Search code examples
clinuxprocesspid

In Linux, how do you learn about newly acquired child processes before they exit?


I'm writing a program that calls prctl(PR_SET_CHILD_SUBREAPER, 1). So, it might acquire processes that it knows nothing about when their parents exit. I would like this process to exit when all of it's children have exited, including the ones it became the parent of because they would've been orphans otherwise.
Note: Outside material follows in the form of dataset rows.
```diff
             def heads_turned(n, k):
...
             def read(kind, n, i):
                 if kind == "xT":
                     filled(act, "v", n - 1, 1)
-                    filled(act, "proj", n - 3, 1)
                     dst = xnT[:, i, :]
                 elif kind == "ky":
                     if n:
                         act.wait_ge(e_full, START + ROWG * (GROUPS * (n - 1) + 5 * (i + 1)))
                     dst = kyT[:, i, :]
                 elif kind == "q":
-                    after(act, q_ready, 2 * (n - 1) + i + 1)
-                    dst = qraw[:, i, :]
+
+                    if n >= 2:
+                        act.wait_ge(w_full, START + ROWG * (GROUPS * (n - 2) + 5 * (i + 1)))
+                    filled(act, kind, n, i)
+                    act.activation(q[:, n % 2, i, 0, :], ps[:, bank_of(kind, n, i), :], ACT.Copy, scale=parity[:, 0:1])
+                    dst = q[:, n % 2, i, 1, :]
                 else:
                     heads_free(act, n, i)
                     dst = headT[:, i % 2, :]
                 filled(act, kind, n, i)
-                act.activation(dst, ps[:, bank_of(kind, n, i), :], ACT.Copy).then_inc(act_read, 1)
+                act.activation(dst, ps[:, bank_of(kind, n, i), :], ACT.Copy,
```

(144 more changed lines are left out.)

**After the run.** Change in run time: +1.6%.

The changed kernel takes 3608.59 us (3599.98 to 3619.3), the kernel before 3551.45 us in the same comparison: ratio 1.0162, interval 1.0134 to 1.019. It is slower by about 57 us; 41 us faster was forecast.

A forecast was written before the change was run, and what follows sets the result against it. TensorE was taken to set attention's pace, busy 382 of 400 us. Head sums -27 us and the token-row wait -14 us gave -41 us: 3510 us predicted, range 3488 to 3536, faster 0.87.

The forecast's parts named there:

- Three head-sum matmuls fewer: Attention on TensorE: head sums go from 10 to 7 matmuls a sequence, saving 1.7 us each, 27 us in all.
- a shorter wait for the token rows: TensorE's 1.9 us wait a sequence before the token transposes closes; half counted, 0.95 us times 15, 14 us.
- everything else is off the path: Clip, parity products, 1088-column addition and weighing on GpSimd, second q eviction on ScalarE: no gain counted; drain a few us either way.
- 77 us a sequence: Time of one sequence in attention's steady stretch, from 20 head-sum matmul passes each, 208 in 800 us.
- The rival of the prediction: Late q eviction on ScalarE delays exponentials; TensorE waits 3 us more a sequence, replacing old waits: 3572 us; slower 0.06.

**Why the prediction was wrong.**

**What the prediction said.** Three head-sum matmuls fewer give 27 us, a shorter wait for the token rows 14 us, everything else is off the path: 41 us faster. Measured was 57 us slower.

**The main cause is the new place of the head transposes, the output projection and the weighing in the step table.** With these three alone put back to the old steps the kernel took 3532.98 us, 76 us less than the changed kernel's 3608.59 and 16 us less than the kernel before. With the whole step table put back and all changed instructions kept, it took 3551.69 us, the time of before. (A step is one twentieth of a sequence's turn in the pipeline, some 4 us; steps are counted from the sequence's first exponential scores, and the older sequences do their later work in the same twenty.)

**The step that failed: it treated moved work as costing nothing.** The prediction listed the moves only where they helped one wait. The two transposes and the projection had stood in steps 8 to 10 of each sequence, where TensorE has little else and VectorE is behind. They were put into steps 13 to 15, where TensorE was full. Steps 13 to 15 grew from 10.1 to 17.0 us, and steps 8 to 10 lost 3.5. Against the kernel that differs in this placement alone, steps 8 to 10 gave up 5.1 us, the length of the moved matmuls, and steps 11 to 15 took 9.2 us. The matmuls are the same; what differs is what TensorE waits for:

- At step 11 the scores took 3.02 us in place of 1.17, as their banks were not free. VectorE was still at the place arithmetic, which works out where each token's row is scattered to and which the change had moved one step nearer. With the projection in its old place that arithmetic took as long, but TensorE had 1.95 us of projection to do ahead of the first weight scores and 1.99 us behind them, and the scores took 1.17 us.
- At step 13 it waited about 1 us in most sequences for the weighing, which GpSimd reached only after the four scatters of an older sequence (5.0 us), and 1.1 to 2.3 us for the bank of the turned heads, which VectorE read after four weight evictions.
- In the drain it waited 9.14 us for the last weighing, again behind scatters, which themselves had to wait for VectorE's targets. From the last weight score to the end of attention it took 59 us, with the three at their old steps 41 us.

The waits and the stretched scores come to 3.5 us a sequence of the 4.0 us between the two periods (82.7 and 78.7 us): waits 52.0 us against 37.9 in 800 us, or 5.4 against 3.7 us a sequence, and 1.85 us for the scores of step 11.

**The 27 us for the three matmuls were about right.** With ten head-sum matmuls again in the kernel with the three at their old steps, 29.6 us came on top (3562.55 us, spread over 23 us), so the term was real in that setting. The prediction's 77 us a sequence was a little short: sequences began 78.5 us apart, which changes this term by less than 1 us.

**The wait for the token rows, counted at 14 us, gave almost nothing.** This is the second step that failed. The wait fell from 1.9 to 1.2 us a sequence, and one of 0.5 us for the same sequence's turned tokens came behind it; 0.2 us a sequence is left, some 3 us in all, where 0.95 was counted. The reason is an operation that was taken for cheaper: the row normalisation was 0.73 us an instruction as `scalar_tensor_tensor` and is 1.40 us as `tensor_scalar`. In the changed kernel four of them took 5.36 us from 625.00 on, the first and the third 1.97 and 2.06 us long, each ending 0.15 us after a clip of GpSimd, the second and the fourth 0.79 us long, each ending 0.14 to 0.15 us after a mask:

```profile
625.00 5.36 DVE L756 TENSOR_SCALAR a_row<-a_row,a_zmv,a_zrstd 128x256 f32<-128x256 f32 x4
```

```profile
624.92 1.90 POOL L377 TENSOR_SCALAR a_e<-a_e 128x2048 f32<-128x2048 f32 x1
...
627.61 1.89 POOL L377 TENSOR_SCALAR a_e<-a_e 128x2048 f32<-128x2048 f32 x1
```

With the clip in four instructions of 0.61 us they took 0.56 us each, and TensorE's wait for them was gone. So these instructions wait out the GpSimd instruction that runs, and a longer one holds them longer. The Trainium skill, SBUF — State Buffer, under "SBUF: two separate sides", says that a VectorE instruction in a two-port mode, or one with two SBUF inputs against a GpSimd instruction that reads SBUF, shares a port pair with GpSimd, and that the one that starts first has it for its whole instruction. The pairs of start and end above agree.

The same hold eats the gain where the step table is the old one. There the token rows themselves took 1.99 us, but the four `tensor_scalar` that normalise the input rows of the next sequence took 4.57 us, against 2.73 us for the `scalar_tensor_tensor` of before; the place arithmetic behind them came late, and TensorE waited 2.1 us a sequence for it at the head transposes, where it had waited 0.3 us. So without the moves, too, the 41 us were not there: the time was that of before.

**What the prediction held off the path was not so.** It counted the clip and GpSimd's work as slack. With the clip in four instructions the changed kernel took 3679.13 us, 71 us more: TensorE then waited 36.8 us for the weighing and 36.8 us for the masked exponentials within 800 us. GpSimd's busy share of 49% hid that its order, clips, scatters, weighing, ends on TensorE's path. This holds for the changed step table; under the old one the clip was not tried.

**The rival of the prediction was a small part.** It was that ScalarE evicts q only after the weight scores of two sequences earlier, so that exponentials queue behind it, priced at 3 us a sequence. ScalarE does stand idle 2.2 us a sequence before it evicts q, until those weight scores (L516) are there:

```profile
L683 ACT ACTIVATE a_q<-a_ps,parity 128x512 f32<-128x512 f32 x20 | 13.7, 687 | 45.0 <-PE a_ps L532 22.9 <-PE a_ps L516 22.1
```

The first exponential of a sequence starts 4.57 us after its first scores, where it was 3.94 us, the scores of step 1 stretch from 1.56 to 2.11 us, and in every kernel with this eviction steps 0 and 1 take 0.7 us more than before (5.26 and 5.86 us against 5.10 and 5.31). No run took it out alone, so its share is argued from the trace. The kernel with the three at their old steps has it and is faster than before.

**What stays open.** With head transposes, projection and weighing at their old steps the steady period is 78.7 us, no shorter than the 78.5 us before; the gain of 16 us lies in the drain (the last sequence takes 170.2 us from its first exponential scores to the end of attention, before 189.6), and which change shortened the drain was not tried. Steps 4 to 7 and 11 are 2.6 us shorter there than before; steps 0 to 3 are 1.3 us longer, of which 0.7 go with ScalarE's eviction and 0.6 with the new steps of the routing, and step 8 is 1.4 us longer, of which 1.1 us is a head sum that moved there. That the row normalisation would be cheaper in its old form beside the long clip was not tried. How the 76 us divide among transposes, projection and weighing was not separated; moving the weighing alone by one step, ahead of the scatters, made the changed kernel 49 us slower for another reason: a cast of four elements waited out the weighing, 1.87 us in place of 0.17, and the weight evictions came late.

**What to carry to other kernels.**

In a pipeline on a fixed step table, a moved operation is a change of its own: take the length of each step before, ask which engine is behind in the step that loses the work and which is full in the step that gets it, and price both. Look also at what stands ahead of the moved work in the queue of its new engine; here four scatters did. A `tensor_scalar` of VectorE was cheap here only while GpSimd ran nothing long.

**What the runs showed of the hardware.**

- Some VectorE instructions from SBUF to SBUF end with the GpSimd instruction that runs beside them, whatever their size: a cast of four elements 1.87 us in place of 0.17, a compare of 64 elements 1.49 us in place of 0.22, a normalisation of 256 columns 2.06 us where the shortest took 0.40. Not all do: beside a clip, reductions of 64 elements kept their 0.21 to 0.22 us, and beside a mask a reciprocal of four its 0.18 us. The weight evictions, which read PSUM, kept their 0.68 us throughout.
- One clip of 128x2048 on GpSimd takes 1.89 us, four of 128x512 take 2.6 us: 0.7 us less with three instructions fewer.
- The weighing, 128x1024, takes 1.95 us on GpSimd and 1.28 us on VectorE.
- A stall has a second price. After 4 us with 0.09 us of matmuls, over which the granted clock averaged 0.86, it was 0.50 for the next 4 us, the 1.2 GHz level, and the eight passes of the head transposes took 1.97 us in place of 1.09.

How do I do this in a reasonable way from a C or C++ program? I don't want to have to be opening up everything in /proc all the time or calling out to a process that does that for me. That's a polling solution anyway, and I would prefer a solution that didn't involve polling.

Also, ptracing all of the children to find out when they call fork isn't really an option either. Just in case someone had that bright idea.


Solution

  • You don't need to do anything fancy with /proc. Just use wait(). From the man page:

    PR_SET_CHILD_SUBREAPER (since Linux 3.4)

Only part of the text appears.